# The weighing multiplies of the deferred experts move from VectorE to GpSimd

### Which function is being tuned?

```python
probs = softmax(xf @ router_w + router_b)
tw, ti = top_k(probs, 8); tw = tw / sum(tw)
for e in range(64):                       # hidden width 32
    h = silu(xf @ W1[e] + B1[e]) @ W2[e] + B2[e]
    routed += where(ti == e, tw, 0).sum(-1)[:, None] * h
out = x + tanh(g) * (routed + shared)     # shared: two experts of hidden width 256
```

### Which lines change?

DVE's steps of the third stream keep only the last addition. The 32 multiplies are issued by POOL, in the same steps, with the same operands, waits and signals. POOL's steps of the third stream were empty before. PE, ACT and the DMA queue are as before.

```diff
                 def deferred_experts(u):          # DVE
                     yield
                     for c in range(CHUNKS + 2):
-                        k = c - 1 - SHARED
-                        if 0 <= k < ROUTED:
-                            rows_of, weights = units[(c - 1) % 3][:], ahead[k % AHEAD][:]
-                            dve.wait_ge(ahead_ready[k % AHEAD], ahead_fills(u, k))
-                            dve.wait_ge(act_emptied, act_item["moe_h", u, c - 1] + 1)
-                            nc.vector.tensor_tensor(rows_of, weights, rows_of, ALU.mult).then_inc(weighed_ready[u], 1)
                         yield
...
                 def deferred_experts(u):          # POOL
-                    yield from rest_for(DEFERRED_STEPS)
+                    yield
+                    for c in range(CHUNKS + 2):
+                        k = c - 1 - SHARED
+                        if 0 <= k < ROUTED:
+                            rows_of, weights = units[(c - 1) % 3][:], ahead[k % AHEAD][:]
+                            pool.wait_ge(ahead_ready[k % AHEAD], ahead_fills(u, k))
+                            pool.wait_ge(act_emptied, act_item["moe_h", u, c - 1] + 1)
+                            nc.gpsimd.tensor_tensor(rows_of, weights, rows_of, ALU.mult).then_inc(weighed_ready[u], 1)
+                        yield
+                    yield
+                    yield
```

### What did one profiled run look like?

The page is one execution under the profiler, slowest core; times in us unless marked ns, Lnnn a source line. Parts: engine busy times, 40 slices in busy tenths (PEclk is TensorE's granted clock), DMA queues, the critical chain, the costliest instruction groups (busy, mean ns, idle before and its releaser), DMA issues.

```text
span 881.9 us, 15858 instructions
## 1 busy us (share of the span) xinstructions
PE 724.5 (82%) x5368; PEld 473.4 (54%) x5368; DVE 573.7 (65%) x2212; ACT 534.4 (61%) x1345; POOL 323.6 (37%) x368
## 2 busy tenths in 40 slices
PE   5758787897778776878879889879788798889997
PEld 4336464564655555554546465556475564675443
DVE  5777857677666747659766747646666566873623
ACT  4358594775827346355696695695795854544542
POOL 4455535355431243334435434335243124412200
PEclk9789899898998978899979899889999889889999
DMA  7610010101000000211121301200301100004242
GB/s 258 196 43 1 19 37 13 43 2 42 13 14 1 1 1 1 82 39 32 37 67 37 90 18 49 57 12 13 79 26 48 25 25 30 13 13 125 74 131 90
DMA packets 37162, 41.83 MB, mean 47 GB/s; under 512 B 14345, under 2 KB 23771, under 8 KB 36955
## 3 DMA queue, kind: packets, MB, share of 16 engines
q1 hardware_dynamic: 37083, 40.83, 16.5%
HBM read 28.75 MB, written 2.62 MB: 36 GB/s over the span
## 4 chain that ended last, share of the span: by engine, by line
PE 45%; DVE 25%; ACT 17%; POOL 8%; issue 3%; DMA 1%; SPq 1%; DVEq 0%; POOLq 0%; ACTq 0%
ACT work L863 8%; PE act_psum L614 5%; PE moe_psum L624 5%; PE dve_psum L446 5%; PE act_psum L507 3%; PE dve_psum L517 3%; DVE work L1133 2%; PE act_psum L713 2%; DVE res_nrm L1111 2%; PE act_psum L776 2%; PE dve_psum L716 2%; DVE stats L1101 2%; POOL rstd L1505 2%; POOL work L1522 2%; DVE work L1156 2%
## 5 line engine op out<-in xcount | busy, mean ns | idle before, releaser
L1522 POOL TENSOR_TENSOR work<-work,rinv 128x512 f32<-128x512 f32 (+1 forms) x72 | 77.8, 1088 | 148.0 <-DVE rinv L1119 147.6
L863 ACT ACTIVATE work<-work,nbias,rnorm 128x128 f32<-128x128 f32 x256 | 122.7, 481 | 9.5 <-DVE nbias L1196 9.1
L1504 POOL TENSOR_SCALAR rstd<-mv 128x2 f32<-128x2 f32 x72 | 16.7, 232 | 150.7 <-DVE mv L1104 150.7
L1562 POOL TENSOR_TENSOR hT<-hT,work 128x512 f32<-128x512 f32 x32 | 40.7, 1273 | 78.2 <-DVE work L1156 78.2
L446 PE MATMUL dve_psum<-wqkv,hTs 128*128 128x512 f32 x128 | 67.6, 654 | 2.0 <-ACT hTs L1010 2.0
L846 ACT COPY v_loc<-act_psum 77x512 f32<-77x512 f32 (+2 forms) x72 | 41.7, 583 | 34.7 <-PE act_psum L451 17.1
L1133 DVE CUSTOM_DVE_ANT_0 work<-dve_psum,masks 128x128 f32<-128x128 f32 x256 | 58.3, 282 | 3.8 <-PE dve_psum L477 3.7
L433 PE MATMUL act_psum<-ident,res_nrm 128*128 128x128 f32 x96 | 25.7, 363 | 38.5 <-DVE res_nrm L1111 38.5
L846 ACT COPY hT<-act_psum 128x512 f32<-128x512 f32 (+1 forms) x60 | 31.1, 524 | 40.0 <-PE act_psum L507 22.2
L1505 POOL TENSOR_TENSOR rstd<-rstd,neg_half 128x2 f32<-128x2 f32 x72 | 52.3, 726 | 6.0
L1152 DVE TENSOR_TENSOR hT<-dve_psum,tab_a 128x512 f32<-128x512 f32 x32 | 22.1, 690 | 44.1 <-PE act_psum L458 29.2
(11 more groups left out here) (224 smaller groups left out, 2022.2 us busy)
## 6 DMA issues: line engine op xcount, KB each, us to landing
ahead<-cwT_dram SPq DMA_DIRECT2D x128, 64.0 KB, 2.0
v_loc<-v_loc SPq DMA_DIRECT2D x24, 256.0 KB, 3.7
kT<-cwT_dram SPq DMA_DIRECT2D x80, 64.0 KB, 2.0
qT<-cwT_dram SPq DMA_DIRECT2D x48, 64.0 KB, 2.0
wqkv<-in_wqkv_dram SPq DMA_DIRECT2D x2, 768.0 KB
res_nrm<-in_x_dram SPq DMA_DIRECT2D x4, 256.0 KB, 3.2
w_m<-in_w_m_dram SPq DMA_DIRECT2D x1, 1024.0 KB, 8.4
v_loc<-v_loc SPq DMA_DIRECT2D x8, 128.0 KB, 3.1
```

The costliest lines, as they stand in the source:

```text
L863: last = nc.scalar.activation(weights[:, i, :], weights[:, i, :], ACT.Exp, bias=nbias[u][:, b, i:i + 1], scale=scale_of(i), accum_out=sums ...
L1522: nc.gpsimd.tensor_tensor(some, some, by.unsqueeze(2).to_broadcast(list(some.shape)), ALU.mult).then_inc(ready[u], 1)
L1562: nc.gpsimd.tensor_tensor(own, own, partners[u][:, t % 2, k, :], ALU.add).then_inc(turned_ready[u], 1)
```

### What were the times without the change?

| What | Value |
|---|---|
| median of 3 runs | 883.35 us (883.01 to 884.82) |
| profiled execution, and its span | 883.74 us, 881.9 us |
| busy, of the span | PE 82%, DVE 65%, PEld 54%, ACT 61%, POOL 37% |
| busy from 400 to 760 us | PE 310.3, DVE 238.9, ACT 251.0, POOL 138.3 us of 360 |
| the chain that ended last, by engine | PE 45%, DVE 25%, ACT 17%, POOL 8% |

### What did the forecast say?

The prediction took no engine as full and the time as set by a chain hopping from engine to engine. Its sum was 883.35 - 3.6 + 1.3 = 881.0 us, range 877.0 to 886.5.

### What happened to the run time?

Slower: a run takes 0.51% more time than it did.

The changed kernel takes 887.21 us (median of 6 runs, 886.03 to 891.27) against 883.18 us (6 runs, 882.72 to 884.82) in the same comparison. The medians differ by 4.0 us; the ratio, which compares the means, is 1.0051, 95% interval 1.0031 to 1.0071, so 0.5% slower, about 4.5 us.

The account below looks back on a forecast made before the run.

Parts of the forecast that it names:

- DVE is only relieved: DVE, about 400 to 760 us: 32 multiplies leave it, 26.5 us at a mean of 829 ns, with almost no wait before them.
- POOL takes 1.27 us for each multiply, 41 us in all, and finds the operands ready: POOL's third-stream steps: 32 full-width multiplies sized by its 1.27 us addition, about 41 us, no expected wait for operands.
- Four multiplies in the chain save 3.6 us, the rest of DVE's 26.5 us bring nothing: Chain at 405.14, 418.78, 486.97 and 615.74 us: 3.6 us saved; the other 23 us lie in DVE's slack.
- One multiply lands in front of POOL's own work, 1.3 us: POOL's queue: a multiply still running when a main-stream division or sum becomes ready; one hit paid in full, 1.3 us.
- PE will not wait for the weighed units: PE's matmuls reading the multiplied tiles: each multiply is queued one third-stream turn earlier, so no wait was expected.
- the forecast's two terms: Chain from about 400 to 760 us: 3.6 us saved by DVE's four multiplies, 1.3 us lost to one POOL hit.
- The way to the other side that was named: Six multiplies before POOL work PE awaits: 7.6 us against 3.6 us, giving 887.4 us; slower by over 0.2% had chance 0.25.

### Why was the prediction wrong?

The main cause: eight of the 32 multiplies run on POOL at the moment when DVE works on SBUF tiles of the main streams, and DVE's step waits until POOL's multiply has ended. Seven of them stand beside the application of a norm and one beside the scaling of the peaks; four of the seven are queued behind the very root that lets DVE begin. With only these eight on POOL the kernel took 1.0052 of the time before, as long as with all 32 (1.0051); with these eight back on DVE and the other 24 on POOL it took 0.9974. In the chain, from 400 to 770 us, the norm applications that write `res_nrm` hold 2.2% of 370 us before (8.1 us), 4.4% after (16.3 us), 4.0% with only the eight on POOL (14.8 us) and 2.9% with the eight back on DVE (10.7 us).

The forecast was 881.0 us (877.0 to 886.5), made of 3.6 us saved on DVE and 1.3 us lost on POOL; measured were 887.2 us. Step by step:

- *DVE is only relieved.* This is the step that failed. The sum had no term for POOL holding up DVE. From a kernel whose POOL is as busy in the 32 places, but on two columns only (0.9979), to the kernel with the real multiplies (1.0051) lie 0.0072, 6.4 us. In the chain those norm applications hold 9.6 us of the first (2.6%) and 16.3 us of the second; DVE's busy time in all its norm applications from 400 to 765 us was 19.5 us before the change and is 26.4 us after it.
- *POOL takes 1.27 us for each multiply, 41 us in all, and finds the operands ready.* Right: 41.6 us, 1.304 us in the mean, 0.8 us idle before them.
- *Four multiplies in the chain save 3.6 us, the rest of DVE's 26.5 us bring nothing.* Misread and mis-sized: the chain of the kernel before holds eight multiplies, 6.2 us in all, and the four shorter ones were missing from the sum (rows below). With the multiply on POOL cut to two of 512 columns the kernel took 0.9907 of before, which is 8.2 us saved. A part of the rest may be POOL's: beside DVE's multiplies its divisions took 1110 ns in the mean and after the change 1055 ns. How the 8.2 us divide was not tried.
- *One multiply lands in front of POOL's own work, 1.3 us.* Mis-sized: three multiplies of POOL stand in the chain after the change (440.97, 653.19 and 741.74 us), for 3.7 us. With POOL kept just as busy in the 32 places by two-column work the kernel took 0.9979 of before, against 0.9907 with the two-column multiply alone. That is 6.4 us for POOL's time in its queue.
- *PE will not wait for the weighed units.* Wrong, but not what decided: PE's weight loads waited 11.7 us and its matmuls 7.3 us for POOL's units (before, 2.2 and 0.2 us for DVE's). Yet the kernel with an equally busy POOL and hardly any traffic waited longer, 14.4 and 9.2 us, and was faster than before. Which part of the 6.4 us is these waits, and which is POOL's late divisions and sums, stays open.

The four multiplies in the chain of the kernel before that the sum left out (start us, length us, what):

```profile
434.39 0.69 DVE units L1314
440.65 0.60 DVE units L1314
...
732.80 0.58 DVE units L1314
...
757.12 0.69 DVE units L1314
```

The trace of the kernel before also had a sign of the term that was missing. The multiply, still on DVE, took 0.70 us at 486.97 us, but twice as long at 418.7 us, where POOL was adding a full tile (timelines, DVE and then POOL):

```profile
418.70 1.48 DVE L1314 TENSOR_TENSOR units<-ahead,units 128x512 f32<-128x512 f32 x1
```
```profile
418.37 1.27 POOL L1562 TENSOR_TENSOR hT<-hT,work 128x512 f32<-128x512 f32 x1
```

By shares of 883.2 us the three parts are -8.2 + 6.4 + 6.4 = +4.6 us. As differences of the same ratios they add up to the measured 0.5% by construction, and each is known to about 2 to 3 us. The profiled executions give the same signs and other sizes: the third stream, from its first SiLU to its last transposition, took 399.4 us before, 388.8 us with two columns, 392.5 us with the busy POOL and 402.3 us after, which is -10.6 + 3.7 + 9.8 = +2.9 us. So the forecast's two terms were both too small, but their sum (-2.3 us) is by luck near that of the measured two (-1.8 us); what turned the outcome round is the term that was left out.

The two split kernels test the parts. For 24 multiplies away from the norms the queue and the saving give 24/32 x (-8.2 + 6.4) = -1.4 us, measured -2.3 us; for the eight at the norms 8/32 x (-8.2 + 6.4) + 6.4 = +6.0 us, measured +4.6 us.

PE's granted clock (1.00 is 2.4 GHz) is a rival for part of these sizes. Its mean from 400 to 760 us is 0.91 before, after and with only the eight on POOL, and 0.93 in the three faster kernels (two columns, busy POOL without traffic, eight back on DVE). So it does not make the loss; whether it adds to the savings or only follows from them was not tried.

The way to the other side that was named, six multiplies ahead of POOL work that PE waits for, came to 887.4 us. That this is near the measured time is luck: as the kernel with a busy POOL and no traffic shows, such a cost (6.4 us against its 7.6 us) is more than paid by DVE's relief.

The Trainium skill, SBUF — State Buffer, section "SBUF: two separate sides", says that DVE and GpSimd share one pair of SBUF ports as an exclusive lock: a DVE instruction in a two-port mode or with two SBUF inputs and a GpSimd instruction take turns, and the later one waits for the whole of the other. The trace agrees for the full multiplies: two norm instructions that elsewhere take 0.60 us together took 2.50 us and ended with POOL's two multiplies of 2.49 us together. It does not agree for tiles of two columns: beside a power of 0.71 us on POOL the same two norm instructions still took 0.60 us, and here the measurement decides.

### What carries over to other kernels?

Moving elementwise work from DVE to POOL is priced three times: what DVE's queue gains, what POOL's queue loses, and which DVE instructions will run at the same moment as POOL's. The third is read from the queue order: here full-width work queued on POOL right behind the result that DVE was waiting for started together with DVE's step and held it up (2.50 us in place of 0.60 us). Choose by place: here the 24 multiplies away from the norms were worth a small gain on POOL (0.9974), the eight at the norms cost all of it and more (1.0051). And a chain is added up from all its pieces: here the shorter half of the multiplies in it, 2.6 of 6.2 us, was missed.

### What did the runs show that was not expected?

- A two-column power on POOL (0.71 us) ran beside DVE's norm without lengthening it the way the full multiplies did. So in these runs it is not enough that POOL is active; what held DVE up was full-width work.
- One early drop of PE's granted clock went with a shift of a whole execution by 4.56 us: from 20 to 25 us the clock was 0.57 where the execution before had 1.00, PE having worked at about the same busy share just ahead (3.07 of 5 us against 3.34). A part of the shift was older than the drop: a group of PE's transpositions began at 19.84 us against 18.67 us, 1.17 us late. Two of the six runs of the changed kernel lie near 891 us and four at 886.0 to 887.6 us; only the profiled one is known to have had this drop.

TASK TO COMPLETE:
Could you copy each line in the listing above that includes the word "CHUNKS"?

RESULT BELOW:
                     for c in range(CHUNKS + 2):
+                    for c in range(CHUNKS + 2):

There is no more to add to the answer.